Karpova became acutely aware of the importance of this method while probing the role of the reward system in the mouse brain. "While I was developing this tool to alter synaptic transmission, I became interested in how a neurotransmitter called dopamine, which is widely believed to be central to the processing of reward, affects a part of the brain called the cortex. I discovered that while a mouse is growing up, the development of the neuronal circuitry in a particular part of the cortex is strongly dependent on dopamine. But I realized I wouldn't be able to probe the role of different parts of the reward system without tools such as MISTs; it just wasn't possible to manipulate parts of the system precisely and specifically."

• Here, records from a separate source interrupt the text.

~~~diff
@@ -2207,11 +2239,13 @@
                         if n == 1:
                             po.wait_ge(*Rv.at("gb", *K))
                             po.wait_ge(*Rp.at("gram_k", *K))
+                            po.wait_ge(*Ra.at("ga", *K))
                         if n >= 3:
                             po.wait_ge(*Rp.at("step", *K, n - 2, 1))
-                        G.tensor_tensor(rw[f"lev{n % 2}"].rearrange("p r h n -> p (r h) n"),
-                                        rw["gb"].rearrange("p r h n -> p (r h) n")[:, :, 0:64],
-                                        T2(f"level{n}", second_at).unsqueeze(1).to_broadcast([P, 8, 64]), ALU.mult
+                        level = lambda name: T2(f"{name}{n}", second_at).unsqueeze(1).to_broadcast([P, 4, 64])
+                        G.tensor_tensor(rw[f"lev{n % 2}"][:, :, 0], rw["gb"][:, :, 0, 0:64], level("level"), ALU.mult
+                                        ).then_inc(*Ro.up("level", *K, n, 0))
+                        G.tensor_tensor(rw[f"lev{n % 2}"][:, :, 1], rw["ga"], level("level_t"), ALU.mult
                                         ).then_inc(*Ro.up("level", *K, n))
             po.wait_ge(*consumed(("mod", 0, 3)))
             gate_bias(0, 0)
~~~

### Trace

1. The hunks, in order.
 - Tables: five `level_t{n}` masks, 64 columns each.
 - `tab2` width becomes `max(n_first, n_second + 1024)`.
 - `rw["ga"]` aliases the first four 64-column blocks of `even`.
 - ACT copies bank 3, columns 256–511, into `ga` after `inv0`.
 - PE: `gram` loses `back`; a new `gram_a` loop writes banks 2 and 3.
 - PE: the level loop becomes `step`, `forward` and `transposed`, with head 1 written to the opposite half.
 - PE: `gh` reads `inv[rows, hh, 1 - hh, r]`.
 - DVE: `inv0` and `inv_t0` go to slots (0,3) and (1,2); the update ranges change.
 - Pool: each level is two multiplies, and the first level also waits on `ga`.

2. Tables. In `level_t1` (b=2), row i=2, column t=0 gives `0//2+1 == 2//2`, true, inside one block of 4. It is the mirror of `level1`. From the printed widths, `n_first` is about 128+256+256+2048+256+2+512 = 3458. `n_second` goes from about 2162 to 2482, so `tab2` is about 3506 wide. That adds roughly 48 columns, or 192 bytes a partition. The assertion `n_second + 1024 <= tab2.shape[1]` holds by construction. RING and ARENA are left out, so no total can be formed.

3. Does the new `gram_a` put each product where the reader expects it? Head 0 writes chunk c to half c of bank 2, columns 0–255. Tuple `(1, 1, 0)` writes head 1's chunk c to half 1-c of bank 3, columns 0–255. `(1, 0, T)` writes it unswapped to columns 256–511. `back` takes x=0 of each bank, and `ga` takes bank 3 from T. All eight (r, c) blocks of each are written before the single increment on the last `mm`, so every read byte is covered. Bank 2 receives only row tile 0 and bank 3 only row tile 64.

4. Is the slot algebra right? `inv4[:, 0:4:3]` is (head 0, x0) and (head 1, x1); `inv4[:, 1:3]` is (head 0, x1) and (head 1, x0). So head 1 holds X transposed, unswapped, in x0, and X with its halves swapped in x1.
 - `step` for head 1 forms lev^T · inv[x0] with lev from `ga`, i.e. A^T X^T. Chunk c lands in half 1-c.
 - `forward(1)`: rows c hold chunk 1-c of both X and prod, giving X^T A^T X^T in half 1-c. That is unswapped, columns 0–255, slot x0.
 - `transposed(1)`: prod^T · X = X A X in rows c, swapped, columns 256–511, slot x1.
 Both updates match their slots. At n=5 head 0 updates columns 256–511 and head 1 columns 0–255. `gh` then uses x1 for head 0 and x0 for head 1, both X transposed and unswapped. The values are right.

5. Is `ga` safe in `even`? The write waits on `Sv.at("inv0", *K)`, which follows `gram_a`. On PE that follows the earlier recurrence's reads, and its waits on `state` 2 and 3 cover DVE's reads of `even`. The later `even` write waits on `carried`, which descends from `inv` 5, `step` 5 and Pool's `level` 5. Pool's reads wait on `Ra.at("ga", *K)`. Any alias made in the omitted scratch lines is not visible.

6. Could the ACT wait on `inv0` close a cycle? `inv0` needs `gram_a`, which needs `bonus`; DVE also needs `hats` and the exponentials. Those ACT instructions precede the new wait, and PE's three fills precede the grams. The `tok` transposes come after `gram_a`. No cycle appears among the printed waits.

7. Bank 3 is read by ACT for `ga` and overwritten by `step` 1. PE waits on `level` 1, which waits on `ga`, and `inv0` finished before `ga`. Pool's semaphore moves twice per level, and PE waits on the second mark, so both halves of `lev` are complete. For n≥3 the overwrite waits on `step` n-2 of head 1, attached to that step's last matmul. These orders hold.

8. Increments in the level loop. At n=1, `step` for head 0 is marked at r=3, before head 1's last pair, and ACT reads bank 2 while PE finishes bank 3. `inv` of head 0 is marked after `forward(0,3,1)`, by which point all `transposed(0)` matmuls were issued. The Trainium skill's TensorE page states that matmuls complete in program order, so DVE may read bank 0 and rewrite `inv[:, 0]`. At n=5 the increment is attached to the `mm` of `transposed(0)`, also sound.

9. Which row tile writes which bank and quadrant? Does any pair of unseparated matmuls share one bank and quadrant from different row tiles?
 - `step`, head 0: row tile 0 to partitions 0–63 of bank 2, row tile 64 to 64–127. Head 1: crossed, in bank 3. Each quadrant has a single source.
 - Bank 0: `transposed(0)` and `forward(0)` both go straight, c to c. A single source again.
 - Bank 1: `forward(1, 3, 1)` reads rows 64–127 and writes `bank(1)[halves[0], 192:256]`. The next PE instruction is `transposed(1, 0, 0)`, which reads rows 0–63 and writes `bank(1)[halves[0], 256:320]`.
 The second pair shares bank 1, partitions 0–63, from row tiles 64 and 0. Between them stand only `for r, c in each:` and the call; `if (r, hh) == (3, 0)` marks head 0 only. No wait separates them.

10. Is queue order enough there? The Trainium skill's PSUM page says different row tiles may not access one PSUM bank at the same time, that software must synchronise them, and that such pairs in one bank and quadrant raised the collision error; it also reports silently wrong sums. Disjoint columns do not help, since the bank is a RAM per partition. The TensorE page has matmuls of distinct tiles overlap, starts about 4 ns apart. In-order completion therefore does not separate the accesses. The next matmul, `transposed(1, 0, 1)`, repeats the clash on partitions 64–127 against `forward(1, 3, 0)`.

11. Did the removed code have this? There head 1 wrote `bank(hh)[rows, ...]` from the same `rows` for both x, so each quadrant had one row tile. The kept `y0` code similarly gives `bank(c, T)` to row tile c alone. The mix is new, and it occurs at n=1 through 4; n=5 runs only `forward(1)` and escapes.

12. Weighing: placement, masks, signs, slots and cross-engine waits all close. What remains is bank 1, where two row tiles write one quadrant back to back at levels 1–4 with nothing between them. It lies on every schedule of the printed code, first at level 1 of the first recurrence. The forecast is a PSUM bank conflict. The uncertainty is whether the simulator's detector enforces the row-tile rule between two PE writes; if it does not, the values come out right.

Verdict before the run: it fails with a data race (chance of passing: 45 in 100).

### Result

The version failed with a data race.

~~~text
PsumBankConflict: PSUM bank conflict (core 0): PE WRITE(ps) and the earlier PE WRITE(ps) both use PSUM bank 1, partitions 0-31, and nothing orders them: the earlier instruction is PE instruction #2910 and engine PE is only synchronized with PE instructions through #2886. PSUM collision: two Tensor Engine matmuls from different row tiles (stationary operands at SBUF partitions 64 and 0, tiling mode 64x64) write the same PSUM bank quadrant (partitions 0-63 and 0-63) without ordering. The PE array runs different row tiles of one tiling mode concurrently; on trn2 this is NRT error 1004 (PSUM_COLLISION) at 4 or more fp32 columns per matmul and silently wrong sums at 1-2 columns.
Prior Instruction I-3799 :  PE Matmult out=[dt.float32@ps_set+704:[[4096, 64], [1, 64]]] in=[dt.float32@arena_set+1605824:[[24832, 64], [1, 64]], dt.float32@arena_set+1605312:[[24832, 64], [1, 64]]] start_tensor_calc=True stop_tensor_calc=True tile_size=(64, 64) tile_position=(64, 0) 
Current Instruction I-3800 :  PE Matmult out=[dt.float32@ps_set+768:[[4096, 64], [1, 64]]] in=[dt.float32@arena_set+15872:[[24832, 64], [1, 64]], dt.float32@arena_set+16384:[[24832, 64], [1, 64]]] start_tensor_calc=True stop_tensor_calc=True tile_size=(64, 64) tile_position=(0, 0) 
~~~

Karpova plans to use MISTs, in combination with other neuronal silencing techniques, to characterize and trace the neural circuitry of the reward system. "I hope to be able to use these methods, in combination with other tools, to better understand how rats and mice perform what comes naturally to all animals: learning and relearning the link between events and pleasurable outcomes." She will use MISTs to produce targeted perturbations of components of this reward circuitry, so she can determine which of those components are important for the reward circuit's function.
Although she will continue to develop new tools such as MISTs for the research community and apply them to basic studies, Karpova's research philosophy also emphasizes applying those tools to help in understanding mental disease. "I really want my work to have a tangible link to disease, because it is more fulfilling to me personally to contribute to understanding disease and helping people," she says.
Karpova's studies of the reward circuitry, for example, will aim at understanding how that system goes awry in disorders such as drug addiction and obsessive-compulsive disorder. "I hope the animal studies of this system will help us understand such diseases of perseveration, in which people continue to do something despite a detrimental outcome," she says.
Karpova says MISTs themselves may ultimately have clinical application. They might be used in therapy for disorders such as epilepsy and Parkinson's disease that are caused by neuronal hyperactivity in regions of the brain. MISTs could be used to selectively silence that hyperactivity, she says. For example, clinicians could use the reversible technique to temporarily shut off specific neural circuits to pinpoint the focus of epileptic seizures or Parkinson's symptoms. Such information could be used as a diagnostic to guide surgical or other therapeutic interventions.
In Karpova's opinion, the major strengths of Janelia are its collaborative atmosphere and the freedom to do research. "Having the major administrative responsibilities taken off your shoulders gives you the time to devote to research and mentoring people," she says. "I really enjoy doing science, and I highly value good mentoring. Throughout the early stages of my career, there have been several established scientists, sometimes even outside of my institutions, who have been so generous with their time in helping me learn and evolve my ideas and in giving me valuable advice on career development. I would have never been where I am right now without their support."
"Janelia affords an incredible opportunity both to do excellent science in a wonderfully open and collaborative environment and to mentor young scientists. So, as a lab head, I hope to contribute not only my scientific skills, but my efforts at mentoring people in my lab as well as others," says Karpova.